As an example, in May this year it was revealed that NZ Police had on the quiet trialled the American Clearview AI facial recognition system that is built using billions of images scraped from people's social media profiles.
Some would say that if you post pictures of yourself or others on social media, you're asking for them to be used by anyone, but even by that measure Clearview AI seems to have gone too far with its business. The company now faces investigation by the Australian, British and Canadian privacy watchdogs.
There's an argument of course that the long arm of the law should have access to the same resources that hackers do. However, as state-sponsored offensive hacking campaigns like NotPetya showed us when it took out Maersk's IT systems as collateral damage, there is plenty of potential for things to go wrong.
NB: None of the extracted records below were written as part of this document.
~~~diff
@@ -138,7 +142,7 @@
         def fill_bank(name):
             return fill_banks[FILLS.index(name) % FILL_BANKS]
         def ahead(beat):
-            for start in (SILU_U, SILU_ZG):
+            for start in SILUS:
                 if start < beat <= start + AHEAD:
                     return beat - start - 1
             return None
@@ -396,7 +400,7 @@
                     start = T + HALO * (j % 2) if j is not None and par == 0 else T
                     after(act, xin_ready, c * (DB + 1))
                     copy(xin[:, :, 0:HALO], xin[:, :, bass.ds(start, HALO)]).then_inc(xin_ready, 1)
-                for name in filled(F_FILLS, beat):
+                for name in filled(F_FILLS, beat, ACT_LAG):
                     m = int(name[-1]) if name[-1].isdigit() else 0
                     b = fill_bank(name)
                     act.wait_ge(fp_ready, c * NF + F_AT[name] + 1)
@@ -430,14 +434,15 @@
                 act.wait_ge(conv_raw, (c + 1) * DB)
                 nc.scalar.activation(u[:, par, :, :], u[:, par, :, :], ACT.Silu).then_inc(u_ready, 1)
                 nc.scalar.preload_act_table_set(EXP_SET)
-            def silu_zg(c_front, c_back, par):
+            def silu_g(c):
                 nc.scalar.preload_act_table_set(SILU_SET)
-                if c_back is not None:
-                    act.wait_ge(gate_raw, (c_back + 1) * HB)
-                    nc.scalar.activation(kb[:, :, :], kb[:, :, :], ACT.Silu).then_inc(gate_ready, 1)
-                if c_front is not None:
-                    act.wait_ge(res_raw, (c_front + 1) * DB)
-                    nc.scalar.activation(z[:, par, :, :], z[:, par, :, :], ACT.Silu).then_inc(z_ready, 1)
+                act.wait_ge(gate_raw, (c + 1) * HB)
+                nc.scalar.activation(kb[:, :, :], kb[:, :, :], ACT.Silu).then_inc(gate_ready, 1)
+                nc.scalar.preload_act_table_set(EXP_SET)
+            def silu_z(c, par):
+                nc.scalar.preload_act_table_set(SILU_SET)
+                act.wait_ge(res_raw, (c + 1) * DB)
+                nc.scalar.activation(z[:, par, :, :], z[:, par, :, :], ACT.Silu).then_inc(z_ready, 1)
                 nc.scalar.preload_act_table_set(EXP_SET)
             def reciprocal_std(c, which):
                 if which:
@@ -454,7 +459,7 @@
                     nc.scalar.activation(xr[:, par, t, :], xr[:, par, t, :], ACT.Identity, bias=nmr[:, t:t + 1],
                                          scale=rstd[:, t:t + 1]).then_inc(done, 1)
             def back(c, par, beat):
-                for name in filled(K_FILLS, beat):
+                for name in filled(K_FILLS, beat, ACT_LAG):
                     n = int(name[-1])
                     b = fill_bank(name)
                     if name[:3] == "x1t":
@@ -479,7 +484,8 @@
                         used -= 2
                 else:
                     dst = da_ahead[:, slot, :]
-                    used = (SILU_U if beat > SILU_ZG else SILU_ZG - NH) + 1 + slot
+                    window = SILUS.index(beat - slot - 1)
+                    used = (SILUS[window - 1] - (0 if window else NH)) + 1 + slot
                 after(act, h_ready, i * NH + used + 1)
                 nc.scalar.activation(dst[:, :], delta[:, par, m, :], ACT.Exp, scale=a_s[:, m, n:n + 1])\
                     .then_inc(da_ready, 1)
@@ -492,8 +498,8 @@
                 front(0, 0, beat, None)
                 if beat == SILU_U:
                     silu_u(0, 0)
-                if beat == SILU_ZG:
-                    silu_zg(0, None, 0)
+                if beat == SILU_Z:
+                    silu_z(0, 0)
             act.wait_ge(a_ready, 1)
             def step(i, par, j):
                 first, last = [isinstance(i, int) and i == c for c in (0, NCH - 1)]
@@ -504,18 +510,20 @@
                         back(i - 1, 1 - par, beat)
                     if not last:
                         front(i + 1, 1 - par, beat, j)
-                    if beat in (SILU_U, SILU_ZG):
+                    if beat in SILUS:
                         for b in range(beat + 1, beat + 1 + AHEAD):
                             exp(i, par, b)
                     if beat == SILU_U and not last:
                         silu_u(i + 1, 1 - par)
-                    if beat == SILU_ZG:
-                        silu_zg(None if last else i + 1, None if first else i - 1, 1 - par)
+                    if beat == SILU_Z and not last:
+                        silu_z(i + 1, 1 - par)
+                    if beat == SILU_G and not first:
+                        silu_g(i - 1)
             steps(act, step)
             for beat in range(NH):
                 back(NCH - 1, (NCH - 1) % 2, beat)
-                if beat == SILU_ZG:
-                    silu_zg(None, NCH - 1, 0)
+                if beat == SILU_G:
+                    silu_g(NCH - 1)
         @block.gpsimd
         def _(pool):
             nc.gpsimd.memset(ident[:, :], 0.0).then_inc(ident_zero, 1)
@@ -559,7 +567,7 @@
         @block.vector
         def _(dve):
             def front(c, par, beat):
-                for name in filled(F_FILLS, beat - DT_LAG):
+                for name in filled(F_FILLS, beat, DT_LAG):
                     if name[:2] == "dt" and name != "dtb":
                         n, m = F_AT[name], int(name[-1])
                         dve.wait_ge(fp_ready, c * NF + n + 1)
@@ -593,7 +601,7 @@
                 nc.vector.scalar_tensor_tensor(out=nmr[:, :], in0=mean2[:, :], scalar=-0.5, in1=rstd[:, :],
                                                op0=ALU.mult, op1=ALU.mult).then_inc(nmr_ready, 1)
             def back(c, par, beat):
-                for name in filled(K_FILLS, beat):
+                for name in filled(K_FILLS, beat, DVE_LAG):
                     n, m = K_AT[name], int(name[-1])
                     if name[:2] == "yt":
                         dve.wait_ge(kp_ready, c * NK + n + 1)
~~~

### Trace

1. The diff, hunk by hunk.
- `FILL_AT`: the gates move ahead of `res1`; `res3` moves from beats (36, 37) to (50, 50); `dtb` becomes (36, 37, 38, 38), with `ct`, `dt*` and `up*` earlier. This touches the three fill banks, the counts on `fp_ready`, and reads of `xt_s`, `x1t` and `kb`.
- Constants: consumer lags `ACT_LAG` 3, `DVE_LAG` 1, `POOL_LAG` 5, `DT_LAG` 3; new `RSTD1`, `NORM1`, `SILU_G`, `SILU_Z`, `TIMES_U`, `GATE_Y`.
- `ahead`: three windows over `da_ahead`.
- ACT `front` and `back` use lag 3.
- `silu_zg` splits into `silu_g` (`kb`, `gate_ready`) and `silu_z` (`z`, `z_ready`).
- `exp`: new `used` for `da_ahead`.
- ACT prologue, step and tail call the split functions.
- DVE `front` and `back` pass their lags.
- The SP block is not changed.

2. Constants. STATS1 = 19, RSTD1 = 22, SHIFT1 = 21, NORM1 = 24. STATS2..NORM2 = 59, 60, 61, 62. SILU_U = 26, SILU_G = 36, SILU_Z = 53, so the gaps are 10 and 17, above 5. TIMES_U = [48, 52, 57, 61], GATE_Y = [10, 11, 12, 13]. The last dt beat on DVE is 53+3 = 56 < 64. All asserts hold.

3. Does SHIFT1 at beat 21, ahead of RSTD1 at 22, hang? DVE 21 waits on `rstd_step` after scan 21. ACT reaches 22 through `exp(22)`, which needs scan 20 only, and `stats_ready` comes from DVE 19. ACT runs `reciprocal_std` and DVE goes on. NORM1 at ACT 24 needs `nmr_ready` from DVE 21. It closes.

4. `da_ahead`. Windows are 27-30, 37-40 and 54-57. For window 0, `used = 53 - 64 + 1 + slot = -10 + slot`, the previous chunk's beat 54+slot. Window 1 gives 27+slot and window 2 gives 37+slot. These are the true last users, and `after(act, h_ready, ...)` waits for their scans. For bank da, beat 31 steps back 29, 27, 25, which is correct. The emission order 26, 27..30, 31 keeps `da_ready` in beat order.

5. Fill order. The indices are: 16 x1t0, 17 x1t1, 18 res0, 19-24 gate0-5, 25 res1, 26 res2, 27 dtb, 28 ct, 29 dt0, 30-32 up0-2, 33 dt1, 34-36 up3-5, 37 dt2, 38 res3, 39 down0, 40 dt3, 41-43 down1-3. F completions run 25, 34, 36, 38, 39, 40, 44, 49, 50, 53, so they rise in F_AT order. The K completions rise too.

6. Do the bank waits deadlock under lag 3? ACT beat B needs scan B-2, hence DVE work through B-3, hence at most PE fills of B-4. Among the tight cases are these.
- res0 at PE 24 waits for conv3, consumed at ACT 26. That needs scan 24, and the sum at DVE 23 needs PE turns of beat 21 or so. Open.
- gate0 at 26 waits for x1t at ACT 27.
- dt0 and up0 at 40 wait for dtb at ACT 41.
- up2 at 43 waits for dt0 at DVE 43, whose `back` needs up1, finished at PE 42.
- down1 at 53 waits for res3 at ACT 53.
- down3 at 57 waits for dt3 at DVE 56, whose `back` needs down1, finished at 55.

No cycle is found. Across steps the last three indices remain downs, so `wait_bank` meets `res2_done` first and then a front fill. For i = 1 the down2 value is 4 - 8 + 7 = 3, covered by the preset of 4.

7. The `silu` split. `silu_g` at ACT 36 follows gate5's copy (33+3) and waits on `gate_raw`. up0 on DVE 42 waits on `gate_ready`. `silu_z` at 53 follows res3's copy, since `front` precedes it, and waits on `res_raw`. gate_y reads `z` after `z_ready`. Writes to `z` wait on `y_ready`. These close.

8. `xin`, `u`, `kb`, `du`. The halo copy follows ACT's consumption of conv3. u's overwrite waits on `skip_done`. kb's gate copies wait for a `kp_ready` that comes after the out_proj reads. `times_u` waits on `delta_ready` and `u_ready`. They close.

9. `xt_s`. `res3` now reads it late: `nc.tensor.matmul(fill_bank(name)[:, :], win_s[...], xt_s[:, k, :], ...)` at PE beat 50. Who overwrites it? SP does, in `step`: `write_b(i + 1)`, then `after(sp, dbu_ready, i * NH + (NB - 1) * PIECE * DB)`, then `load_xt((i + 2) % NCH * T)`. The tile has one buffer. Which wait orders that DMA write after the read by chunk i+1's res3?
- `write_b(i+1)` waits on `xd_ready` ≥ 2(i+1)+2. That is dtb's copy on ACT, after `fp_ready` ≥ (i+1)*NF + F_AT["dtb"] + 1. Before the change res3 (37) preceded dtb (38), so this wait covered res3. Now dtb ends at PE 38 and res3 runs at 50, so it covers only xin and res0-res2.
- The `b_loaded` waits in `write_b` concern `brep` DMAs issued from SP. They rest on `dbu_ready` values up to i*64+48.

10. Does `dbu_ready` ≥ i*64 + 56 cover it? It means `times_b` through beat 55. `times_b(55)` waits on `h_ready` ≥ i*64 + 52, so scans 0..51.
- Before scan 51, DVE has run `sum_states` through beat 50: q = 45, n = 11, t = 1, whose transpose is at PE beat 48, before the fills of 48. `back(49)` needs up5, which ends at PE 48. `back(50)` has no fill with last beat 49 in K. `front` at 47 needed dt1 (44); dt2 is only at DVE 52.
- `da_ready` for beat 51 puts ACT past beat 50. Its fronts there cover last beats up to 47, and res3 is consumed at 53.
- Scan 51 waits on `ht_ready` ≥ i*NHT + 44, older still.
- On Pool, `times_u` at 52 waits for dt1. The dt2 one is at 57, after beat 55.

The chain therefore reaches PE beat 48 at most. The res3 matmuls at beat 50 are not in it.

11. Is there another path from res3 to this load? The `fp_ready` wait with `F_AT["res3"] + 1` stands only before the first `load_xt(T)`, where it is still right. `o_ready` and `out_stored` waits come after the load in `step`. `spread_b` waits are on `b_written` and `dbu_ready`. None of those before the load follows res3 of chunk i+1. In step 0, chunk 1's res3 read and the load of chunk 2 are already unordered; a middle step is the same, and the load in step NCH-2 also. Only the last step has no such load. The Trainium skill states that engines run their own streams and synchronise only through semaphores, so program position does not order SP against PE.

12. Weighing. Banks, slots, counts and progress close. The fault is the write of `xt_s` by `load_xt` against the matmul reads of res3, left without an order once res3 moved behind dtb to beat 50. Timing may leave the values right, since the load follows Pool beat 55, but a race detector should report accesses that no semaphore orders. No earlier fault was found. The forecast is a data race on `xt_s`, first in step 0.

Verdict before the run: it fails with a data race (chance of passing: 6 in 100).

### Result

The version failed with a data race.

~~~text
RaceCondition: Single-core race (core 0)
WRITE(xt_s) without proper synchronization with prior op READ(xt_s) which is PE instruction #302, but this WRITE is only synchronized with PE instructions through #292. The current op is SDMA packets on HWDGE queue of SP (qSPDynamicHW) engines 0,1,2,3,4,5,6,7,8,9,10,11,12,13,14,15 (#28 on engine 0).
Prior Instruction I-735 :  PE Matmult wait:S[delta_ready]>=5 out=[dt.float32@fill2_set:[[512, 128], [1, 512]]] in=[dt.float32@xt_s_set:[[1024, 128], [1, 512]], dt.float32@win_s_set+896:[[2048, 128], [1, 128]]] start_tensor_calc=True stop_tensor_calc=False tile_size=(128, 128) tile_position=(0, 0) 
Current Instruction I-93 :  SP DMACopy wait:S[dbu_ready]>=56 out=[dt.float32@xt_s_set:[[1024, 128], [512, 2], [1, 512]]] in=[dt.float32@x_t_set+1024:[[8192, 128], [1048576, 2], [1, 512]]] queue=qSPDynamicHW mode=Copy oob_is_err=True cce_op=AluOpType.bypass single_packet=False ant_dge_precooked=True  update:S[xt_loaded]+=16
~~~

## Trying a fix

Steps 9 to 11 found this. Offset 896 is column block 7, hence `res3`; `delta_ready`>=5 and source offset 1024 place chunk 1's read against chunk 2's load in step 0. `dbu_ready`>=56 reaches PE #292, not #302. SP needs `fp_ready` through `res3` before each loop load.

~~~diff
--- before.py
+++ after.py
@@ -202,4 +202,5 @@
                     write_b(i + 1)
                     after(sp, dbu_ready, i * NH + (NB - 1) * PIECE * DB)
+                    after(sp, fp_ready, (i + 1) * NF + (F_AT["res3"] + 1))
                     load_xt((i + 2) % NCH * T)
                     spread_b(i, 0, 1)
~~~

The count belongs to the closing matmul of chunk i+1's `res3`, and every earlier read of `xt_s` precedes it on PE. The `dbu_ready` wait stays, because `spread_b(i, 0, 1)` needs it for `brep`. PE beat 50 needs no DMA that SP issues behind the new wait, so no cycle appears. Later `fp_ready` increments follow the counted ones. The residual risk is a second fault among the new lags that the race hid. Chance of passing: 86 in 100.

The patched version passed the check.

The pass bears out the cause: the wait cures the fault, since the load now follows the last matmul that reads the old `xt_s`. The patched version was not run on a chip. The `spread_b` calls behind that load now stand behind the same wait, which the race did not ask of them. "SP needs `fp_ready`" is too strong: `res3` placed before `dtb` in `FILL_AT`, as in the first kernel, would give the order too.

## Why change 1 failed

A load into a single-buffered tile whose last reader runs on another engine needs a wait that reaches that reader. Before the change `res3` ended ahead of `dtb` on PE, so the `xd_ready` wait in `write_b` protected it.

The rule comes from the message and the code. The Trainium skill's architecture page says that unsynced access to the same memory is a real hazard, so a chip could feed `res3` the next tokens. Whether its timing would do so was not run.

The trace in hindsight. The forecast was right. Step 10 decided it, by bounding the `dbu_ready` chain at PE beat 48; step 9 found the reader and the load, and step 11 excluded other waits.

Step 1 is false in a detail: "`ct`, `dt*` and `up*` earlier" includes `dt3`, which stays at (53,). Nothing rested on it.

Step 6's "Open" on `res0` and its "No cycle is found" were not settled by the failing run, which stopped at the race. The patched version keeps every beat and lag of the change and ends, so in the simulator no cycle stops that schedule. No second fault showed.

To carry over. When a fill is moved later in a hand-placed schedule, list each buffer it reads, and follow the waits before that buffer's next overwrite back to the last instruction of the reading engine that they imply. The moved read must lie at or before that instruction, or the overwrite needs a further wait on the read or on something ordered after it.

Likewise, not even the US National Security Agency can keep its stashes of exploits secret and safe. Instead they have leaked out and become incorporated in dangerous malware.
Despite the above I was surprised to read that police in the United States appear to have been buying data from breaches - hacks, if you like. It's all done in the open via a vendor called Spycloud that collects breached data and cleans it up.
It's a colossal amount of data from breaches as well at over 102 billion "assets" Spycloud boasts. The data trove is growing at more than 50 breaches a week. That's breaches, and not the number of records which could be anything.
The data held by Spycloud appears to be very detailed too, with plenty of sensitive personal information:
"We primarily look to acquire leaked or stolen assets in the criminal underground that contain: user credentials: email/username and password, highly enriched PII [personally identifiable information] such as first and last names, addresses, phone numbers, dates of birth, SSNs, and over 150 data types that power fraud investigations," Spycloud says.
The data can be fed into software like Maltego, an open source intelligence gleaning tool that finds links between pieces of information.
Spycloud says they collect the data through "human intelligence" and claim it has the most and cleanest data of any provider. Microsoft through a venture capital subsidiary has sunk tens of millions of dollars in investment in Spycloud.
There's nothing to suggest that Spycloud is doing anything nefarious with the data it has.
On the contrary, the company says it has a cybersecurity mission, and tries to develop methods and technologies to prevent account takeovers, and to investigate fraud.
The media release I spotted last month talked about Spycloud working with law enforcement and another tech firm, Zero Trafficking, that also uses large-scale data analytics to fight the horrible scourge of human trafficking.
At first glance, it seems like a great idea to use people's hacked personal data against the criminals that stole it and other miscreants. Besides, the data is already out there and often in multiple sets that are traded by spammers and other criminals.
The problem is that nobody asked the people whose stolen data is assembled in the 102 billion "assets" used for analysis and processing. I'm in their system, and June was the first time I had heard of Spycloud. As mentioned before, the data is "enriched" which means several sources are joined up to provide a fuller picture of subjects.
How is a private, commercial data collection and processing company regulated though? If you're outside US jurisdiction, do international regulations apply? Does the law enforcement collaboration require warrants? What exactly is the data used for by police? How many other companies are involved in such work, and who are their customers? Can we opt out somehow and have our hacked data deleted?
If by now you're asking if this is compliant with privacy laws around the world, you're not alone. Privacy researcher and activist Wolfie Christl has suggested that under the strict European Union General Data Protection Regulation rules you can't take people's hacked information and process it, no matter that it's been "made public" by criminals so to speak.
Maybe the Spycloud approach is helpful and a good resource for law enforcement against digital criminals; maybe it's not. We do need transparency around it, just like we expect Google and Facebook to tell us what they do with our data.
If on the other hand it can be argued that law enforcement agencies need large data lakes of PII to successfully track alleged criminals, we need to hold that thought and carefully consider what kind of privacy-less future such a move could bring.